The Right Way to Migrate Data to the Cloud

By: Morpheus Data

More and more of your organization’s data will reside on public cloud servers, so have a plan in mind for getting it there.

When you’re migrating your company’s data from your premises to the cloud, the standard IT model is to do it half way: Move some of your data to public cloud services, and leave some of it in the data center. After all, IT has a well-earned reputation for doing things carefully, deliberately, and in stages.

And that’s exactly how your data-migration project will fail … Carefully. Deliberately. In stages.

Since the dawn of computers people have been moving data between discrete systems. What has changed is the tremendous amount of data being migrated, and the incredible diversity in the type and structure of data elements. We’ve come a long, long way from paper tape and ASCII text. The traditional elements of data migration are evident in SAP’s description of its BusinessObjects migration service:

  1. Purge and cleanse data.

  2. Devise mapping/conversion rules.

  3. Apply rules to extract and load data.

  4. Adjust rules and programs as testing dictates.

  5. Load test using a subset of data selected manually.

  6. Test and validate using a large amount of automatically extracted data.

  7. Load all data into the “acceptance system.”

  8. Load all data into the pre-production system.

  9. Validate the converted data, and get sign-off from users/owners.

  10. Load all data into the production system, and get final sign-off from all stakeholders.

Avoid the ‘Code, Load, Explode’ cycle of expensive migration failures

Cloud migration smashes the old-style iterative conversion process to bits. The reason is simple: The frequency of data migrations is increasing, but costs and migration failure rates are rising just as fast.

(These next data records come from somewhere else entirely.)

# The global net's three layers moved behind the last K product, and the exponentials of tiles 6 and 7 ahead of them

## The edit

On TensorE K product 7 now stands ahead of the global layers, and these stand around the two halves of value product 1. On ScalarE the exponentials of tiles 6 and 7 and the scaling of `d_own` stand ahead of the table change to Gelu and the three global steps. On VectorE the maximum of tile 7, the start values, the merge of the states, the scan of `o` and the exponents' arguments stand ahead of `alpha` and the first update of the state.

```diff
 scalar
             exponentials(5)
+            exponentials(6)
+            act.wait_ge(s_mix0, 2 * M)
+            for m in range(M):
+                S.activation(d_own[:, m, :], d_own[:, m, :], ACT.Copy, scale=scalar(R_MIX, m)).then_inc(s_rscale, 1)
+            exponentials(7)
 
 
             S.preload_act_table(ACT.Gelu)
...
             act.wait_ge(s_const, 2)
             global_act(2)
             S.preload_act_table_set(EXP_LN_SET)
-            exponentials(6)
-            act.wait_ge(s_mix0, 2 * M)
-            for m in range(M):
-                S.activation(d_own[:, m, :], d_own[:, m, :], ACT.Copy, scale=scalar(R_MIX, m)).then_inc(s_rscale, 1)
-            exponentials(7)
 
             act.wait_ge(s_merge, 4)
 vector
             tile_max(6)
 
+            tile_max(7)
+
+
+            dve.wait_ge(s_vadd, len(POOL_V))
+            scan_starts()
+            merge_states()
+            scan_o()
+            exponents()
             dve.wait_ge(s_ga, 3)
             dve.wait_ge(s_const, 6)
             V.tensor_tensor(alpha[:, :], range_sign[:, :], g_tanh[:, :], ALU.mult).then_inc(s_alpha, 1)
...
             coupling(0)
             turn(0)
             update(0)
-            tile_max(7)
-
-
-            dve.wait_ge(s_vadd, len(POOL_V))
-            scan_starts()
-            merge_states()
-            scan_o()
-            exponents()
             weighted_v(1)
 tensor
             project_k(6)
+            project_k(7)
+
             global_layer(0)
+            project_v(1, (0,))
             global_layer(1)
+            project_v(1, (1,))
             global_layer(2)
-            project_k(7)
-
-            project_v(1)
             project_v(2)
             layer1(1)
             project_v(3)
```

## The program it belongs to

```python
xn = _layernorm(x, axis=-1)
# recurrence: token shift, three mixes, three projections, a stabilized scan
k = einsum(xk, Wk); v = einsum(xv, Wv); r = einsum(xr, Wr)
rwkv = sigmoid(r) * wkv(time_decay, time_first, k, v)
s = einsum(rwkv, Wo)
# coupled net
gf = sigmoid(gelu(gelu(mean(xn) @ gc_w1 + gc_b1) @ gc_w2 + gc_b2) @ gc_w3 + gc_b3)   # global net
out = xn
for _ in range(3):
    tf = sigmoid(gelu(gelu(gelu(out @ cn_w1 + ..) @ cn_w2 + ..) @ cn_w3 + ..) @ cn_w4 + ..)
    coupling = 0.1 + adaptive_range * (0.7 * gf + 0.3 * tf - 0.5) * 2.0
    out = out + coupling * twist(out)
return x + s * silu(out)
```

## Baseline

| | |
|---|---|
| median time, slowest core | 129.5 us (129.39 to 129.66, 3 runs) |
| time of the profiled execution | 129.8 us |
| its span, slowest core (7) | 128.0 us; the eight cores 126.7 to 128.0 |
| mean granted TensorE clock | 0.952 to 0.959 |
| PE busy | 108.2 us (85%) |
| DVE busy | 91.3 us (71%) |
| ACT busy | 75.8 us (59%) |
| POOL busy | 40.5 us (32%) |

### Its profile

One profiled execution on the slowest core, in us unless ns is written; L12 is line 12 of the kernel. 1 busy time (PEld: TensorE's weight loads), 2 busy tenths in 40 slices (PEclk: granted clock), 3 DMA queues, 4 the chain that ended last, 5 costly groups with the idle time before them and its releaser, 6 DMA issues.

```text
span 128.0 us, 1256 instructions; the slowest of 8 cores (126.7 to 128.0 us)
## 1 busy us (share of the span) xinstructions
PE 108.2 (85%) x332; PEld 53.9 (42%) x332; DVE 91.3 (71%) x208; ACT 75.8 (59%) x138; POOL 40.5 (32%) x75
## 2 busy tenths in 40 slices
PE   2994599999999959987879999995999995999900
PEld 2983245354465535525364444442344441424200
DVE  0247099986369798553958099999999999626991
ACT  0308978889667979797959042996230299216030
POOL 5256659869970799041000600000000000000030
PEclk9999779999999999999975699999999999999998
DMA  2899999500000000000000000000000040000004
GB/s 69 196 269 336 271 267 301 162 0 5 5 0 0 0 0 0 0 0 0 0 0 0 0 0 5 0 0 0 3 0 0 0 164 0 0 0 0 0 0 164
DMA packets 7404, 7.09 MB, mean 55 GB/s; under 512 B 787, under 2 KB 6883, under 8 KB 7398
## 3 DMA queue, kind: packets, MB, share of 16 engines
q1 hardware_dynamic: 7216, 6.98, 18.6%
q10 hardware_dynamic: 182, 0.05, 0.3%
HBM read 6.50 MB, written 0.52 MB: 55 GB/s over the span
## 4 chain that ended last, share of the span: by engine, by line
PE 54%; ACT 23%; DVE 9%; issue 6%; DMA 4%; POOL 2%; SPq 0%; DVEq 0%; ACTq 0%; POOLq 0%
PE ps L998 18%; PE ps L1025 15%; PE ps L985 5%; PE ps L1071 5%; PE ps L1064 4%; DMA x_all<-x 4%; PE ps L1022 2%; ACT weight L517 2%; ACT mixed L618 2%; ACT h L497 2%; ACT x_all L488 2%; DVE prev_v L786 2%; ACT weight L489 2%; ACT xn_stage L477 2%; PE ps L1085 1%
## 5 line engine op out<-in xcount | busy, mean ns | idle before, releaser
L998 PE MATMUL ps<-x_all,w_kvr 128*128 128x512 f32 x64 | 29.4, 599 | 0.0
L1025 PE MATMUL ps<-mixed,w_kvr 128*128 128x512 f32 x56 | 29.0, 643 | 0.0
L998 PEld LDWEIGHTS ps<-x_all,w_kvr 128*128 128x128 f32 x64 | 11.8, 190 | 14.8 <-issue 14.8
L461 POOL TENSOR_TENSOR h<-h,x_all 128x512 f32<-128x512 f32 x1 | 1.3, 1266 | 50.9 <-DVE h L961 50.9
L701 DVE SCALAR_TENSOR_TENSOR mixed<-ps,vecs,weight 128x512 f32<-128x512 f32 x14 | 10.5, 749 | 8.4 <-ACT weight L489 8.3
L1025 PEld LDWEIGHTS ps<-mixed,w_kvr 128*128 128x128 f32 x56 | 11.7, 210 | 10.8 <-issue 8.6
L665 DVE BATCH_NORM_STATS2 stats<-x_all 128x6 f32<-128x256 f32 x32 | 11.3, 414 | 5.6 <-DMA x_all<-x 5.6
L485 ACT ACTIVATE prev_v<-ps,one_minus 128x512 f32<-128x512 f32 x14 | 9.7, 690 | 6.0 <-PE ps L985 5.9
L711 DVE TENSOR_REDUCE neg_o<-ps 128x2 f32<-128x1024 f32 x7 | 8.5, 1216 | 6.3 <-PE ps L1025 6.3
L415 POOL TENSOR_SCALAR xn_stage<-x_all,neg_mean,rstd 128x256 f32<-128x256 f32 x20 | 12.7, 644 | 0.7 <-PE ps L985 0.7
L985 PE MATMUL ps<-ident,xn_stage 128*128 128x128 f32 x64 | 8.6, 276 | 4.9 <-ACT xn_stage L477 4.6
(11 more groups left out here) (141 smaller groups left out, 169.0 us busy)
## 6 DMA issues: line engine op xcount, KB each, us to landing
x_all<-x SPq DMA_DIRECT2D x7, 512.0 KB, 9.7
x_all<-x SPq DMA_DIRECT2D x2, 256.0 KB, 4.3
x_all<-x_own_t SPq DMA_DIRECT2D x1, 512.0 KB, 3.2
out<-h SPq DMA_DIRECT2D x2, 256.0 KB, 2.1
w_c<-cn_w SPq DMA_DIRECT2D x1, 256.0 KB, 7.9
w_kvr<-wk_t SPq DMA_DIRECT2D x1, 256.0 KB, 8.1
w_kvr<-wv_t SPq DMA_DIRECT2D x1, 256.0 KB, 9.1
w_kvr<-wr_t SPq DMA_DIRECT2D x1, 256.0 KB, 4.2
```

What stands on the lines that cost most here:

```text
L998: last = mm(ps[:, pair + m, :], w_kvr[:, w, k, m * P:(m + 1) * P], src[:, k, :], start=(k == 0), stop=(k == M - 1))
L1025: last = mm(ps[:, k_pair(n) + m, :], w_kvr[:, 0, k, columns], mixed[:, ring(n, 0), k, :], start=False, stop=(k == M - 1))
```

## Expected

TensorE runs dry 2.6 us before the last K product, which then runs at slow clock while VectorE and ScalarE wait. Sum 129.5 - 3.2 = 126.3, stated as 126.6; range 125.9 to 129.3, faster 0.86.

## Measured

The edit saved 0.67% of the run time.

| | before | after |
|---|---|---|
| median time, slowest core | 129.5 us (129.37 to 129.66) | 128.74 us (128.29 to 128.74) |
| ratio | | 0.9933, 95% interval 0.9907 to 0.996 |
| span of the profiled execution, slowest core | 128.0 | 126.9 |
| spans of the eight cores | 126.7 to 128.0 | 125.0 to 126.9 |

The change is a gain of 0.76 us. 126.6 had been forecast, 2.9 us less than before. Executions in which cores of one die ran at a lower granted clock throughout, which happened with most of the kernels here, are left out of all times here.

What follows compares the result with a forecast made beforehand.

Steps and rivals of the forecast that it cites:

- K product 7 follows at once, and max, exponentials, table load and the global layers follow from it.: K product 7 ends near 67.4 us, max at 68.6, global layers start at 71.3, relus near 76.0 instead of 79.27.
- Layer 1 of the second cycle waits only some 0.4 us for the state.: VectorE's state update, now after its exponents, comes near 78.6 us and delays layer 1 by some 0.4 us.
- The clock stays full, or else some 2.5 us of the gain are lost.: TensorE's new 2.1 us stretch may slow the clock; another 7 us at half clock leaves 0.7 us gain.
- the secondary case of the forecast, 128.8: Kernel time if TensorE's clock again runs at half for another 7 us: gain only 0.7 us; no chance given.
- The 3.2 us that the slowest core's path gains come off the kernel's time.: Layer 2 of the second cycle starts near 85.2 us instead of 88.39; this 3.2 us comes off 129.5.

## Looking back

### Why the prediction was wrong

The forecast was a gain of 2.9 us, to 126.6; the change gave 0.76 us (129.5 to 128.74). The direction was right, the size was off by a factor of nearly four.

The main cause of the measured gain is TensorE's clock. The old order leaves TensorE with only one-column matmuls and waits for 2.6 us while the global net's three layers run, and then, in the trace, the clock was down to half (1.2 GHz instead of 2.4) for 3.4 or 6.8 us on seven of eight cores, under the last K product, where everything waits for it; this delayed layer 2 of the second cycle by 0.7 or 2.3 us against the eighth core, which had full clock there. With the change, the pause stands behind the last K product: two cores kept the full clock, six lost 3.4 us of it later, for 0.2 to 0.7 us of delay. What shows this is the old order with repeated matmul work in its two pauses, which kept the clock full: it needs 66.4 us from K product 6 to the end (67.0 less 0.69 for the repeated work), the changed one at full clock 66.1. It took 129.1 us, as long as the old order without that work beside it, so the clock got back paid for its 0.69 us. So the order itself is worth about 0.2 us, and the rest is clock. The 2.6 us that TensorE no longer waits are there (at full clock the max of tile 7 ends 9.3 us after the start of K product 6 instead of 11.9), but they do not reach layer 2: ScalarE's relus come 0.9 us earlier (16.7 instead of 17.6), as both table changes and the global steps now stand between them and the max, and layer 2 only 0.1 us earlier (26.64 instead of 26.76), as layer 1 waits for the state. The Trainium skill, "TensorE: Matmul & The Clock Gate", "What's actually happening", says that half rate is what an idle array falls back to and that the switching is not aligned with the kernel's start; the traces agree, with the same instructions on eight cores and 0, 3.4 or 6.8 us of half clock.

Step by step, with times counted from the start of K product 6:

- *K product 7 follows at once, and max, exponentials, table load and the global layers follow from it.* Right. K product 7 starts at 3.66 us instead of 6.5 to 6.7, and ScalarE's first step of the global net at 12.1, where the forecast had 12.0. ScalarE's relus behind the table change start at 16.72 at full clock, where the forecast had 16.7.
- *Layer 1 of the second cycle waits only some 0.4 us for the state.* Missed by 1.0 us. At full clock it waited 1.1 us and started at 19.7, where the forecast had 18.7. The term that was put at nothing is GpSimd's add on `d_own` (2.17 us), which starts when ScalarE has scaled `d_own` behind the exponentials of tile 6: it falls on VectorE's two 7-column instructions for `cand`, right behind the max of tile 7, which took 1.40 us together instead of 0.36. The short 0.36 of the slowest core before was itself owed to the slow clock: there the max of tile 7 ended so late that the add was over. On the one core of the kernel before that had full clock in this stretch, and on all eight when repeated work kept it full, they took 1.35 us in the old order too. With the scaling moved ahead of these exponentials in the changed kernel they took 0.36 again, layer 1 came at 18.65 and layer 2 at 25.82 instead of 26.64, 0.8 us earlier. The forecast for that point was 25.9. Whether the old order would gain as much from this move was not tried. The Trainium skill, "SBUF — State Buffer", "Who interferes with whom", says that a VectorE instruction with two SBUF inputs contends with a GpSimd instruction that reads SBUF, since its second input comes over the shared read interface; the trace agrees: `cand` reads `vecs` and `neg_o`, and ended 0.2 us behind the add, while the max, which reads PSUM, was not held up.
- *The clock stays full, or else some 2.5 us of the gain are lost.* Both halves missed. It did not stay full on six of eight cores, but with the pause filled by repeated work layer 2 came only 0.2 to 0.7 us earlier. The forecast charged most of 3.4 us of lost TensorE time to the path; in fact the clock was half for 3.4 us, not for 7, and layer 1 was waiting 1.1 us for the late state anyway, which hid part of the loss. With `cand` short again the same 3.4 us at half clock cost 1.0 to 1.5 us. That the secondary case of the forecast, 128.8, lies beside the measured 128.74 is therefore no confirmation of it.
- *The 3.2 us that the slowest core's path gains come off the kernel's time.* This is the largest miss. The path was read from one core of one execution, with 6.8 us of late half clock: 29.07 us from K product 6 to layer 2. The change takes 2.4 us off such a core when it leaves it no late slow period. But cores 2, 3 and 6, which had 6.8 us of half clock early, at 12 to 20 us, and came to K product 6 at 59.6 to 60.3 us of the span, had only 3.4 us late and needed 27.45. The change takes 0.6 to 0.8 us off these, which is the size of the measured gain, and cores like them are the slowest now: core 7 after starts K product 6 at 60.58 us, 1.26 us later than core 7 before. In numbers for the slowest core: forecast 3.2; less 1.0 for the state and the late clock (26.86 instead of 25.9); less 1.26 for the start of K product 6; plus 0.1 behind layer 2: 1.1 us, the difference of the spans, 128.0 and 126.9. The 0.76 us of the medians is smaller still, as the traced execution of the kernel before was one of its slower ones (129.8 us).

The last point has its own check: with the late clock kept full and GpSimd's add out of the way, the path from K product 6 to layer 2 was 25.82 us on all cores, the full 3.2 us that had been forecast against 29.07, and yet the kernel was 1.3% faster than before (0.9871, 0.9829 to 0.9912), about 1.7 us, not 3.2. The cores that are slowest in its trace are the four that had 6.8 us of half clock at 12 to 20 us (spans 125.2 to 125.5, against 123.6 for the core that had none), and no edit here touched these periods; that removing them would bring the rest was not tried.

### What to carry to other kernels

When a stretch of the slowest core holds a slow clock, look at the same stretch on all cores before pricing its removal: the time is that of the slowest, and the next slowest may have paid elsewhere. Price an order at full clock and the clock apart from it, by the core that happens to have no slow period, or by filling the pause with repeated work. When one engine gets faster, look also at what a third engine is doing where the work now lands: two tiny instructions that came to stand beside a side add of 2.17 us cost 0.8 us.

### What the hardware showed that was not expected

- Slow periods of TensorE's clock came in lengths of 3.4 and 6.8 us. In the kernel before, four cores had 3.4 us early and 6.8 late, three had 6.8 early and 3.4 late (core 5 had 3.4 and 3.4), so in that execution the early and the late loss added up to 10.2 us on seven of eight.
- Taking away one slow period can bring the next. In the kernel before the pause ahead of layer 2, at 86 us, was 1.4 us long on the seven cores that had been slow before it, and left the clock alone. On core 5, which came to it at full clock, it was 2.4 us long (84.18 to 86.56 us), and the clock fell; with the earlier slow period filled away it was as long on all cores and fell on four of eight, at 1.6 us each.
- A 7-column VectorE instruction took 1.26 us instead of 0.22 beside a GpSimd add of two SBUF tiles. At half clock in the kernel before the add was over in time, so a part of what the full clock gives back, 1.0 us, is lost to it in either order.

A May 5, 2015, article by Andre Nieuwendam on PropertyCasualty360 describes the “Code, Load, Explode” cycle of data-migration and extract-transform-load (ETL) projects. You develop the programming logic, run a test load, it fails, you adjust your data assumptions, retest, it fails again, etc. The problem with the ETL approach is that it can’t accommodate the almost-infinite number of data variables the migration is likely to encounter.

data-migration-chart

 

The ETL process for migrating data from source databases to JSON files. Source: Code Project

Even with the increasing prevalence of unstructured data, migrations deal more with records, or groups of related data elements, rather than with the discrete elements themselves. Many migration problems are caused by identical data elements with very different meanings based on the unique context of each record.

Say good-bye to what you know and hello to what you don’t

The lack of easy-to-use migration tools is exacerbating the growing complexity of data migration. As Computerworld’s Ben Kepes explains in an October 7, 2015, article, building a public cloud infrastructure bears little resemblance to devising a data-center architecture. The quintessential example of this is Netflix, whose public cloud is based on massive redundancies, planning for failure, agile development, and “nimble” monitoring and management. Kepes points out that these attributes are sorely lacking in the typical in-house network architecture.

Netflix is far from the only cloud-migration success story, however. In an October 8, 2015, post, Data Center Knowledge’s Yevgeniy Sverdlik describes successful cloud-migration projects at General Electric and Capital One. One thing the two companies have in common is that they both have to collect data from millions of widely distributed end points. This demonstrates a principal benefit of a public-cloud architecture over in-house IT: Your data lives closer to your users/clients/customers.

data-migration-chart-2

 

Two big advantages of a public-cloud infrastructure are elasticity (you pay for only the resources you use) and faster access to your data. Source: AutomationDirect.com

In GE’s case, the network end points are wind turbines, aircraft engines, and manufacturing equipment of every description. During the company’s three-year migration to a cloud infrastructure, it will reduce the number of data centers it maintains from 34 to only four, all of which will be used to house GE’s most sensitive, valuable data. The data from the other centers will be migrated to Amazon Web Services.

Sverdlick quotes IDC researcher Richard Villars speaking at the recent AWS re:Invent conference in Las Vegas: “People just want to get out of the data center business.” This fact is evident in Capital One’s plans to reduce its data-center count from eight in 2014 to five in 2016 and three in 2018. Two principle benefits of migrating data and apps to the cloud are faster software deployments, and the elasticity to increase or decrease use on demand (such as for Black Monday).